### [Stored items from a collection]
────

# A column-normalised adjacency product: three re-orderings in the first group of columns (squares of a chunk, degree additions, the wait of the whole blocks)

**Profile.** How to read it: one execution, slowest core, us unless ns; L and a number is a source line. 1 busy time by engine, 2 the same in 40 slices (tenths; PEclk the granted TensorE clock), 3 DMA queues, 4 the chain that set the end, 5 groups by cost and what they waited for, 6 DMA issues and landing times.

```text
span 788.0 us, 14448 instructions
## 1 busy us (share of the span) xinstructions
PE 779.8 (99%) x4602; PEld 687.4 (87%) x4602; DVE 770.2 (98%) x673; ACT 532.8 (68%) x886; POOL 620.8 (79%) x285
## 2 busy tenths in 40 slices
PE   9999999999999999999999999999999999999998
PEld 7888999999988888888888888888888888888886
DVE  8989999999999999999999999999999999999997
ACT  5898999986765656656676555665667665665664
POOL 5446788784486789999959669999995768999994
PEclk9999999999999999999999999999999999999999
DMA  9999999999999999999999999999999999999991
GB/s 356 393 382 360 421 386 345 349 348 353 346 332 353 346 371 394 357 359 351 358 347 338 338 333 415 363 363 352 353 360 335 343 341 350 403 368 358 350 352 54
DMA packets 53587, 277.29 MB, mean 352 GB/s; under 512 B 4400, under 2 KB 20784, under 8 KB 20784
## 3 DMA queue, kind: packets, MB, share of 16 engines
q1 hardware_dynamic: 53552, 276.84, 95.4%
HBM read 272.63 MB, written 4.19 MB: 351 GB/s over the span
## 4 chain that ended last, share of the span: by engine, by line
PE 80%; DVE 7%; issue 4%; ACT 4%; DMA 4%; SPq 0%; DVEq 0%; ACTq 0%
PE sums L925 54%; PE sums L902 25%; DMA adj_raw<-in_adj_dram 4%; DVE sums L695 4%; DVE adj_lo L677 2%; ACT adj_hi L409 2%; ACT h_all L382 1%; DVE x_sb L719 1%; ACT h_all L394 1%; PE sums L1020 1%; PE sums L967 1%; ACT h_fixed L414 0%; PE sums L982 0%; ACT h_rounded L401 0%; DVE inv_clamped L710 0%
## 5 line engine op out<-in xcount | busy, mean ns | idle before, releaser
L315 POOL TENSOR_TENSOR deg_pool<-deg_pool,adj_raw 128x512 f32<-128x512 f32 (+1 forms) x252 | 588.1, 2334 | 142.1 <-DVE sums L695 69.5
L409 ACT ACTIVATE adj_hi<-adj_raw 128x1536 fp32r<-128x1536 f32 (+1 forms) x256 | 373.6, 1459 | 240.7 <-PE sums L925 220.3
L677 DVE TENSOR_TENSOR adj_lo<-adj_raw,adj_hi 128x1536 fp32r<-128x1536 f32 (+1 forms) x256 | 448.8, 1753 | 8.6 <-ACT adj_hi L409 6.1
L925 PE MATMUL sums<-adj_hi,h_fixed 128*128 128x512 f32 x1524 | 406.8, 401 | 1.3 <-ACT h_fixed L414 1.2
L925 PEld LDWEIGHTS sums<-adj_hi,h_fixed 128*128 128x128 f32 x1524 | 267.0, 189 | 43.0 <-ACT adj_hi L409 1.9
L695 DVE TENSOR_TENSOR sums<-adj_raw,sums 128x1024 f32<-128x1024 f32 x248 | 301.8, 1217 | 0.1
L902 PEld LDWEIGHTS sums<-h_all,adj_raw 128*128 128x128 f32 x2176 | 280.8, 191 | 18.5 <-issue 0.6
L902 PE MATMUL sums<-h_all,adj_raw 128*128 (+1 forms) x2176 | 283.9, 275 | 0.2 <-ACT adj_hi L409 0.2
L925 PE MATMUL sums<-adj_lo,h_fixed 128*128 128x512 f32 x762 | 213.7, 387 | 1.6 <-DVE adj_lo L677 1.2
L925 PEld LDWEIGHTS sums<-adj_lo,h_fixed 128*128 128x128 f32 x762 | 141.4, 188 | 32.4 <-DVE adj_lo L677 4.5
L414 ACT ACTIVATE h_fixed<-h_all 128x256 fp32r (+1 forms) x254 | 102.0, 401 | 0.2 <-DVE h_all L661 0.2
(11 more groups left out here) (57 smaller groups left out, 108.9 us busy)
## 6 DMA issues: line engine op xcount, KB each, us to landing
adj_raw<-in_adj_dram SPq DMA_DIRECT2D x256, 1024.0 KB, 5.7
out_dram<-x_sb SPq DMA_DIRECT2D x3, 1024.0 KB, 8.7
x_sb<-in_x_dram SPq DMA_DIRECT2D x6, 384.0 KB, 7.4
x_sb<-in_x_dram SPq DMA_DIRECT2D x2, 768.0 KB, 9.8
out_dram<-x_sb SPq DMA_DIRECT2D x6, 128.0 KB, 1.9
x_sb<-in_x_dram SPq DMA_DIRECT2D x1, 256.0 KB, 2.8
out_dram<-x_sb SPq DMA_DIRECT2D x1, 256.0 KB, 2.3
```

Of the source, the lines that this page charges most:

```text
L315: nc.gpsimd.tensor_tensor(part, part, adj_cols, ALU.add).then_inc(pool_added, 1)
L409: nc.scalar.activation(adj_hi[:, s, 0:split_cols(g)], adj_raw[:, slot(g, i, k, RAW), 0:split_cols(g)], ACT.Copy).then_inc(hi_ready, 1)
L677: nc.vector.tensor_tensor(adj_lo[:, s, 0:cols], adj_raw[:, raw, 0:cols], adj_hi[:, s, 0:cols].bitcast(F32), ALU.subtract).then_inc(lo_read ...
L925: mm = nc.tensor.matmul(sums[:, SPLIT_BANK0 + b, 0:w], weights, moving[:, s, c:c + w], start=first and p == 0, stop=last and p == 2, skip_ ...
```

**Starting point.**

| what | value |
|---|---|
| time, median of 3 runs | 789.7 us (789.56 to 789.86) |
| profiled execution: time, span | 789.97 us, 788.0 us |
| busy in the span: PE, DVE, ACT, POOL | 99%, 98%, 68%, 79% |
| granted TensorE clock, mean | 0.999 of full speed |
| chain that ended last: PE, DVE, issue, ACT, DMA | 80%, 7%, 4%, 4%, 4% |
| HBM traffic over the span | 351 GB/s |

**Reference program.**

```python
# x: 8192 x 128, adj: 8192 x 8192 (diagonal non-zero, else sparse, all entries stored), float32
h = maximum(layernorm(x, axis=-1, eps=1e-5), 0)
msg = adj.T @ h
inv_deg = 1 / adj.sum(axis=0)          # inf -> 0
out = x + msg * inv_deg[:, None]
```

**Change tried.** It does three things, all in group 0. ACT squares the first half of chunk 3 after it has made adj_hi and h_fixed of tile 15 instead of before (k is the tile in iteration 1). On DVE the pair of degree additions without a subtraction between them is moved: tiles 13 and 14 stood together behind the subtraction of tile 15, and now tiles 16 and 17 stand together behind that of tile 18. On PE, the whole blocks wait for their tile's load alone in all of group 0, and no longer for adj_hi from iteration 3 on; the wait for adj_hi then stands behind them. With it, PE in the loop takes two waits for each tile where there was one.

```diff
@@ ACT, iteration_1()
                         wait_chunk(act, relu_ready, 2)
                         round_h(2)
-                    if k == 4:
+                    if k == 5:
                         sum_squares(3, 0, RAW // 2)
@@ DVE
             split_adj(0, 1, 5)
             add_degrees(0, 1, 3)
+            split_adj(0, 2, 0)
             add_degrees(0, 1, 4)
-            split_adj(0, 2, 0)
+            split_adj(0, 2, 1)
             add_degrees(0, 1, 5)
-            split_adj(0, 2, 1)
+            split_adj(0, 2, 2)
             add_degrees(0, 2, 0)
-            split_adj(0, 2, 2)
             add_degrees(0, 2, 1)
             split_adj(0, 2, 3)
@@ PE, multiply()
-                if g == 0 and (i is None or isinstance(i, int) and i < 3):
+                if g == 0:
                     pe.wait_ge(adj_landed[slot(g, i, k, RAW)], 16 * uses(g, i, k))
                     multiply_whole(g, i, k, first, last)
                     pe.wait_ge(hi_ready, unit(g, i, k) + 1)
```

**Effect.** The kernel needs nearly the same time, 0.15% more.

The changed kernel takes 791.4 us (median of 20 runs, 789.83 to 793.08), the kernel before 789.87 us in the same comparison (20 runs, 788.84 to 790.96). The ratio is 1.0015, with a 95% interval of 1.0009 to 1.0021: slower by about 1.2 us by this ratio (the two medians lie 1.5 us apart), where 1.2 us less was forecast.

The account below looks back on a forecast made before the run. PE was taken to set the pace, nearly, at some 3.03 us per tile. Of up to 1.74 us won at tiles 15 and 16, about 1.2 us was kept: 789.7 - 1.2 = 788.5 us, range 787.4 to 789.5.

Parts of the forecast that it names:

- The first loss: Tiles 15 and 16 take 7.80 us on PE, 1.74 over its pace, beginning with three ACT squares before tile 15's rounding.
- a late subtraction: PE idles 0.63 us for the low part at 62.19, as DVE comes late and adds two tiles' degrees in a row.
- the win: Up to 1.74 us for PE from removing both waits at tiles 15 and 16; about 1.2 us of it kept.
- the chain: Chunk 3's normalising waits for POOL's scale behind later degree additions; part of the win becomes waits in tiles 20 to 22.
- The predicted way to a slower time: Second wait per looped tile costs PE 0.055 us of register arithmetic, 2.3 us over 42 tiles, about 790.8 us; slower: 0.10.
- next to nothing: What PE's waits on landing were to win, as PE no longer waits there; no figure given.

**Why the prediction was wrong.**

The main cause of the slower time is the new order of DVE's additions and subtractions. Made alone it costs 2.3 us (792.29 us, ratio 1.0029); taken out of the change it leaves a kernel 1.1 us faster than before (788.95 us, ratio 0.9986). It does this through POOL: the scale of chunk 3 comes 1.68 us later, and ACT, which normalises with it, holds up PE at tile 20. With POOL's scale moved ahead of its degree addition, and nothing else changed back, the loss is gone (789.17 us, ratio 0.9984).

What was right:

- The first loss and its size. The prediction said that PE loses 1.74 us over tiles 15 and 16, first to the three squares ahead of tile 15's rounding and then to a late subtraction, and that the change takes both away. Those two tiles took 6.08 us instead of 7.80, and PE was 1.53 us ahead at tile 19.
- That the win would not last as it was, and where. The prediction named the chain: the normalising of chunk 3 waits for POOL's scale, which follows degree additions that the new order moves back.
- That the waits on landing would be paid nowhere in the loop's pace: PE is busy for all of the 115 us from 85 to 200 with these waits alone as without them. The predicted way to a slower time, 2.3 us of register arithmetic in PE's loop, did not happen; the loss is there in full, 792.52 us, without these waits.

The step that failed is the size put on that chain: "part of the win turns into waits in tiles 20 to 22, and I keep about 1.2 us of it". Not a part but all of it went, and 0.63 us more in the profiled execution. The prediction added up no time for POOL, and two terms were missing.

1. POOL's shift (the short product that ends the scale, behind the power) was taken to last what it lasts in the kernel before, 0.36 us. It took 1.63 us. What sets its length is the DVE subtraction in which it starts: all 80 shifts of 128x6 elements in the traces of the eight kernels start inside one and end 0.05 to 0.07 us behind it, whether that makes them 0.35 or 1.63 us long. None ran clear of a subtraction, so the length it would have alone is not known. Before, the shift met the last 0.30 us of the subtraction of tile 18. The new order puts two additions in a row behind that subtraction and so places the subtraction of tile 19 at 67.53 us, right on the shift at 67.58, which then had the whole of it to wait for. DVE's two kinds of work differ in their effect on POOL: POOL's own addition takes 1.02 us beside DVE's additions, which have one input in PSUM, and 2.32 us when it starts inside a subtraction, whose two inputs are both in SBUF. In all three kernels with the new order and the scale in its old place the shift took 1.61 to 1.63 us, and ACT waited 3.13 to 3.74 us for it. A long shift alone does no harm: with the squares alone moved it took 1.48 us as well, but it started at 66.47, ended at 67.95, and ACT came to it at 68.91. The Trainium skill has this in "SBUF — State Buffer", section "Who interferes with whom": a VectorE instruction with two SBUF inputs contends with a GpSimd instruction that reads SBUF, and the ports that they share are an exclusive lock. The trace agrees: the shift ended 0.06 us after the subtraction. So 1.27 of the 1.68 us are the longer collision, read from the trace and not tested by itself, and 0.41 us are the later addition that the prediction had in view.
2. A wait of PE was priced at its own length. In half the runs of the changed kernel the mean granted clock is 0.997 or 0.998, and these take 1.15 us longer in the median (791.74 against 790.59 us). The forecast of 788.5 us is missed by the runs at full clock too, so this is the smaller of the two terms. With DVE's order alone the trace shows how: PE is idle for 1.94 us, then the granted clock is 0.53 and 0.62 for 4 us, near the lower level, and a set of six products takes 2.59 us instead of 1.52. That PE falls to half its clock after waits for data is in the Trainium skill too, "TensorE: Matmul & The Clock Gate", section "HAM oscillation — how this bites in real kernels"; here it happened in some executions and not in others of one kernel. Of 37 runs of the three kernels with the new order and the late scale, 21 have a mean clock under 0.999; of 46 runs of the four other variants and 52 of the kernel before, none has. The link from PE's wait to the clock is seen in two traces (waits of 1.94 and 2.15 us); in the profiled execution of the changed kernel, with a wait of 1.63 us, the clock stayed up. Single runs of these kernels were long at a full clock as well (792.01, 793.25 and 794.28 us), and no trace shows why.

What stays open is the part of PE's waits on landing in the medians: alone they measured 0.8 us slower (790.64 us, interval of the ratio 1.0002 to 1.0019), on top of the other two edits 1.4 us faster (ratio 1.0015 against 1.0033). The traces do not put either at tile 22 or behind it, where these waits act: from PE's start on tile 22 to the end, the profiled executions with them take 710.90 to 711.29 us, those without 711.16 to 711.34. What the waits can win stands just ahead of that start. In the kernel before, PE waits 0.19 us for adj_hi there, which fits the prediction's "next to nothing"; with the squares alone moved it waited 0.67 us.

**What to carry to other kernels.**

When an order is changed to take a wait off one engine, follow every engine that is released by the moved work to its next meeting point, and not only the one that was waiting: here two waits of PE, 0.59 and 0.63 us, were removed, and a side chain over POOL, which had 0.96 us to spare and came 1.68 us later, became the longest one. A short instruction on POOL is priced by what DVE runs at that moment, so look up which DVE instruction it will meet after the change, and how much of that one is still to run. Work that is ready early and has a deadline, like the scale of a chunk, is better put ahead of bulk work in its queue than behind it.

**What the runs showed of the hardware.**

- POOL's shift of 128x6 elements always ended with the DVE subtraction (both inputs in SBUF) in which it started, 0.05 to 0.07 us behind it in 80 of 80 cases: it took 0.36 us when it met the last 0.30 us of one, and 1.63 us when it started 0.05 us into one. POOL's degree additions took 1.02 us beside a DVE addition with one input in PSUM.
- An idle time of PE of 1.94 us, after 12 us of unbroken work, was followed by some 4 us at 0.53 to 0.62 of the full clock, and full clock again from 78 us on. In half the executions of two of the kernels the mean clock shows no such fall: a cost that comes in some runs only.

────

### [Your goal]
Among the lines above, which hold the word "xcount"? Report each one.

### [Reply]
## 5 line engine op out<-in xcount | busy, mean ns | idle before, releaser
## 6 DMA issues: line engine op xcount, KB each, us to landing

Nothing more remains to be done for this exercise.